** Entries provided follows **
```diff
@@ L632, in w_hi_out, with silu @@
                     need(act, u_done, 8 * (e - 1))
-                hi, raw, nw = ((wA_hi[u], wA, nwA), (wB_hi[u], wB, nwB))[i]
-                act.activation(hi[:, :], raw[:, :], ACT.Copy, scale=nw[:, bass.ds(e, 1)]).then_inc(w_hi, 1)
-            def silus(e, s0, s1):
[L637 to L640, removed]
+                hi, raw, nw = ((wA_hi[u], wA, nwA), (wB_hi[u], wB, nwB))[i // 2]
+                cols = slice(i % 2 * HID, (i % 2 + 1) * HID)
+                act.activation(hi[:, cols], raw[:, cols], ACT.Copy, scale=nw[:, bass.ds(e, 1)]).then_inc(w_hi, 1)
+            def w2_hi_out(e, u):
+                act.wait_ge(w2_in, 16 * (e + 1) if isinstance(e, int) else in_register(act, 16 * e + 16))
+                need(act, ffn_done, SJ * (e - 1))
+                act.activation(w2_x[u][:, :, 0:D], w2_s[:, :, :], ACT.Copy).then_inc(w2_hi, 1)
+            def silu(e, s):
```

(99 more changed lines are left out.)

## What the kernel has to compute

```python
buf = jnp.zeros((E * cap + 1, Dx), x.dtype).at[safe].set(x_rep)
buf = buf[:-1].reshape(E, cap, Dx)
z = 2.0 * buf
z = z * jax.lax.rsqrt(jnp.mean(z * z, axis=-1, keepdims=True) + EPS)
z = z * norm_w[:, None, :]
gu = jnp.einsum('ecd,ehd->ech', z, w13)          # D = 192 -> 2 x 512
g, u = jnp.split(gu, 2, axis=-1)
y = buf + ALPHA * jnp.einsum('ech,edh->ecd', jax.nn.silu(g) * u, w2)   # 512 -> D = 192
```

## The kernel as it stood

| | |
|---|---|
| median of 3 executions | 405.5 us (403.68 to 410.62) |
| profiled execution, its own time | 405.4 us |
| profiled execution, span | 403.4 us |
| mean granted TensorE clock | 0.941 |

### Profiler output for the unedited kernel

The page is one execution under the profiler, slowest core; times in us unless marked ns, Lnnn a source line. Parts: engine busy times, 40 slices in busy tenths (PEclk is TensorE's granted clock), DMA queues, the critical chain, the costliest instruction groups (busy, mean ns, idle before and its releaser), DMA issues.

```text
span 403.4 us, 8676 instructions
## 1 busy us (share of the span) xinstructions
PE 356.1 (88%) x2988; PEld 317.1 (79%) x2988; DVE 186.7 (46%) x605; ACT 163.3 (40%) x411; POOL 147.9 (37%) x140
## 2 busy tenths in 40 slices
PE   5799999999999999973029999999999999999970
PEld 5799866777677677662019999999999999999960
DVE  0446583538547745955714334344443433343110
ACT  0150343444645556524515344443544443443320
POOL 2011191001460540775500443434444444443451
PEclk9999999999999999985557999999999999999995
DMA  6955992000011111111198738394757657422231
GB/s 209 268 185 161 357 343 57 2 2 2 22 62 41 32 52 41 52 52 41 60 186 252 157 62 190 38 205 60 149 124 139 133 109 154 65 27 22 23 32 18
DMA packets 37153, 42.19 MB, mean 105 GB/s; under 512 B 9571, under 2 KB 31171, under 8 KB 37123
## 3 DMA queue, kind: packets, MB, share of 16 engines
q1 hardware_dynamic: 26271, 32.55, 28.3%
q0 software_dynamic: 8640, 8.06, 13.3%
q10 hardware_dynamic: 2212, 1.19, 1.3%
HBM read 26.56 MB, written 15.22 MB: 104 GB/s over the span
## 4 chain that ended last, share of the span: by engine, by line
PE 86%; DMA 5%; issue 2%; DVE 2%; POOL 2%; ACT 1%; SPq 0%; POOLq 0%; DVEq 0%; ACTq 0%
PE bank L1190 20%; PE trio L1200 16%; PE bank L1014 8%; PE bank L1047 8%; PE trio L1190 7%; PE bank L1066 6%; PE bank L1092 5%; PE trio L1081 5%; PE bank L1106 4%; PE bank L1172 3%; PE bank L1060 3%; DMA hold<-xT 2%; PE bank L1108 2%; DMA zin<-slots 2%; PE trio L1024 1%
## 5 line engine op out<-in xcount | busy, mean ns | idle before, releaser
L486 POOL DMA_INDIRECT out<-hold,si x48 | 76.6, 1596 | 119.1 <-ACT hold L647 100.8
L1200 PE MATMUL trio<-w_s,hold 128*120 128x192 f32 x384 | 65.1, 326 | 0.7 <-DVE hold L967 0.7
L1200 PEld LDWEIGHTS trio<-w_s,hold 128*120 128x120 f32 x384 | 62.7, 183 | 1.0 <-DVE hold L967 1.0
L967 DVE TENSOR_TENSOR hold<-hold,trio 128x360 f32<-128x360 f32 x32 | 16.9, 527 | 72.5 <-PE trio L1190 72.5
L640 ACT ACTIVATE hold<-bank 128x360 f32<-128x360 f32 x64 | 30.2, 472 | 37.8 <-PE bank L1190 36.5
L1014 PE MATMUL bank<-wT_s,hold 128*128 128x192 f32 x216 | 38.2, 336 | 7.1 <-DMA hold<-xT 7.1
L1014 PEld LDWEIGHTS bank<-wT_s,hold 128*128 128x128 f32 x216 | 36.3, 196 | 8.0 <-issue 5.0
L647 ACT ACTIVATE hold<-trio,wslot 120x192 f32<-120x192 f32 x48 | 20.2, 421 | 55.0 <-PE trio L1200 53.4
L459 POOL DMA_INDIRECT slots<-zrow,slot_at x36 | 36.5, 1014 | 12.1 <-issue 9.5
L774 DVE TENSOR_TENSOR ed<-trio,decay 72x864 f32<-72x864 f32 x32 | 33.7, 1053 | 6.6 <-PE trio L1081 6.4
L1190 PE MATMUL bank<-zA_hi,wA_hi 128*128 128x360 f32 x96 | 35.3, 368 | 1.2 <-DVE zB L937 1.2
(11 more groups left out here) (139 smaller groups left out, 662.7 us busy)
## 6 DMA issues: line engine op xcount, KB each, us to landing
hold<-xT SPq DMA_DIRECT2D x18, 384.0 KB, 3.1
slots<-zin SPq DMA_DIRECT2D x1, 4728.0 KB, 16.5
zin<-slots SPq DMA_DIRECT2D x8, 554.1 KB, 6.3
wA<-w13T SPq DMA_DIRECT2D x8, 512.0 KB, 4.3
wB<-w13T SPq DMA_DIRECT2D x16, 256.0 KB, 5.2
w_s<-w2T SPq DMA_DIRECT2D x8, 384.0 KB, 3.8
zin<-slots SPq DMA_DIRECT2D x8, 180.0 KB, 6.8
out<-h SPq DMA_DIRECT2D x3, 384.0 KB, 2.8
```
** End of Entries provided **
* [Work required]:
The answer should be the entries, given again without a single difference.

* [Completed task]:
```diff
@@ L632, in w_hi_out, with silu @@
                     need(act, u_done, 8 * (e - 1))
-                hi, raw, nw = ((wA_hi[u], wA, nwA), (wB_hi[u], wB, nwB))[i]
-                act.activation(hi[:, :], raw[:, :], ACT.Copy, scale=nw[:, bass.ds(e, 1)]).then_inc(w_hi, 1)
-            def silus(e, s0, s1):
[L637 to L640, removed]
+                hi, raw, nw = ((wA_hi[u], wA, nwA), (wB_hi[u], wB, nwB))[i // 2]
+                cols = slice(i % 2 * HID, (i % 2 + 1) * HID)
+                act.activation(hi[:, cols], raw[:, cols], ACT.Copy, scale=nw[:, bass.ds(e, 1)]).then_inc(w_hi, 1)
+            def w2_hi_out(e, u):
+                act.wait_ge(w2_in, 16 * (e + 1) if isinstance(e, int) else in_register(act, 16 * e + 16))
+                need(act, ffn_done, SJ * (e - 1))
+                act.activation(w2_x[u][:, :, 0:D], w2_s[:, :, :], ACT.Copy).then_inc(w2_hi, 1)
+            def silu(e, s):
```

(99 more changed lines are left out.)

## What the kernel has to compute

```python
buf = jnp.zeros((E * cap + 1, Dx), x.dtype).at[safe].set(x_rep)
buf = buf[:-1].reshape(E, cap, Dx)
z = 2.0 * buf
z = z * jax.lax.rsqrt(jnp.mean(z * z, axis=-1, keepdims=True) + EPS)
z = z * norm_w[:, None, :]
gu = jnp.einsum('ecd,ehd->ech', z, w13)          # D = 192 -> 2 x 512
g, u = jnp.split(gu, 2, axis=-1)
y = buf + ALPHA * jnp.einsum('ech,edh->ecd', jax.nn.silu(g) * u, w2)   # 512 -> D = 192
```

## The kernel as it stood

| | |
|---|---|
| median of 3 executions | 405.5 us (403.68 to 410.62) |
| profiled execution, its own time | 405.4 us |
| profiled execution, span | 403.4 us |
| mean granted TensorE clock | 0.941 |

### Profiler output for the unedited kernel

The page is one execution under the profiler, slowest core; times in us unless marked ns, Lnnn a source line. Parts: engine busy times, 40 slices in busy tenths (PEclk is TensorE's granted clock), DMA queues, the critical chain, the costliest instruction groups (busy, mean ns, idle before and its releaser), DMA issues.

```text
span 403.4 us, 8676 instructions
## 1 busy us (share of the span) xinstructions
PE 356.1 (88%) x2988; PEld 317.1 (79%) x2988; DVE 186.7 (46%) x605; ACT 163.3 (40%) x411; POOL 147.9 (37%) x140
## 2 busy tenths in 40 slices
PE   5799999999999999973029999999999999999970
PEld 5799866777677677662019999999999999999960
DVE  0446583538547745955714334344443433343110
ACT  0150343444645556524515344443544443443320
POOL 2011191001460540775500443434444444443451
PEclk9999999999999999985557999999999999999995
DMA  6955992000011111111198738394757657422231
GB/s 209 268 185 161 357 343 57 2 2 2 22 62 41 32 52 41 52 52 41 60 186 252 157 62 190 38 205 60 149 124 139 133 109 154 65 27 22 23 32 18
DMA packets 37153, 42.19 MB, mean 105 GB/s; under 512 B 9571, under 2 KB 31171, under 8 KB 37123
## 3 DMA queue, kind: packets, MB, share of 16 engines
q1 hardware_dynamic: 26271, 32.55, 28.3%
q0 software_dynamic: 8640, 8.06, 13.3%
q10 hardware_dynamic: 2212, 1.19, 1.3%
HBM read 26.56 MB, written 15.22 MB: 104 GB/s over the span
## 4 chain that ended last, share of the span: by engine, by line
PE 86%; DMA 5%; issue 2%; DVE 2%; POOL 2%; ACT 1%; SPq 0%; POOLq 0%; DVEq 0%; ACTq 0%
PE bank L1190 20%; PE trio L1200 16%; PE bank L1014 8%; PE bank L1047 8%; PE trio L1190 7%; PE bank L1066 6%; PE bank L1092 5%; PE trio L1081 5%; PE bank L1106 4%; PE bank L1172 3%; PE bank L1060 3%; DMA hold<-xT 2%; PE bank L1108 2%; DMA zin<-slots 2%; PE trio L1024 1%
## 5 line engine op out<-in xcount | busy, mean ns | idle before, releaser
L486 POOL DMA_INDIRECT out<-hold,si x48 | 76.6, 1596 | 119.1 <-ACT hold L647 100.8
L1200 PE MATMUL trio<-w_s,hold 128*120 128x192 f32 x384 | 65.1, 326 | 0.7 <-DVE hold L967 0.7
L1200 PEld LDWEIGHTS trio<-w_s,hold 128*120 128x120 f32 x384 | 62.7, 183 | 1.0 <-DVE hold L967 1.0
L967 DVE TENSOR_TENSOR hold<-hold,trio 128x360 f32<-128x360 f32 x32 | 16.9, 527 | 72.5 <-PE trio L1190 72.5
L640 ACT ACTIVATE hold<-bank 128x360 f32<-128x360 f32 x64 | 30.2, 472 | 37.8 <-PE bank L1190 36.5
L1014 PE MATMUL bank<-wT_s,hold 128*128 128x192 f32 x216 | 38.2, 336 | 7.1 <-DMA hold<-xT 7.1
L1014 PEld LDWEIGHTS bank<-wT_s,hold 128*128 128x128 f32 x216 | 36.3, 196 | 8.0 <-issue 5.0
L647 ACT ACTIVATE hold<-trio,wslot 120x192 f32<-120x192 f32 x48 | 20.2, 421 | 55.0 <-PE trio L1200 53.4
L459 POOL DMA_INDIRECT slots<-zrow,slot_at x36 | 36.5, 1014 | 12.1 <-issue 9.5
L774 DVE TENSOR_TENSOR ed<-trio,decay 72x864 f32<-72x864 f32 x32 | 33.7, 1053 | 6.6 <-PE trio L1081 6.4
L1190 PE MATMUL bank<-zA_hi,wA_hi 128*128 128x360 f32 x96 | 35.3, 368 | 1.2 <-DVE zB L937 1.2
(11 more groups left out here) (139 smaller groups left out, 662.7 us busy)
## 6 DMA issues: line engine op xcount, KB each, us to landing
hold<-xT SPq DMA_DIRECT2D x18, 384.0 KB, 3.1
slots<-zin SPq DMA_DIRECT2D x1, 4728.0 KB, 16.5
zin<-slots SPq DMA_DIRECT2D x8, 554.1 KB, 6.3
wA<-w13T SPq DMA_DIRECT2D x8, 512.0 KB, 4.3
wB<-w13T SPq DMA_DIRECT2D x16, 256.0 KB, 5.2
w_s<-w2T SPq DMA_DIRECT2D x8, 384.0 KB, 3.8
zin<-slots SPq DMA_DIRECT2D x8, 180.0 KB, 6.8
out<-h SPq DMA_DIRECT2D x3, 384.0 KB, 2.8
```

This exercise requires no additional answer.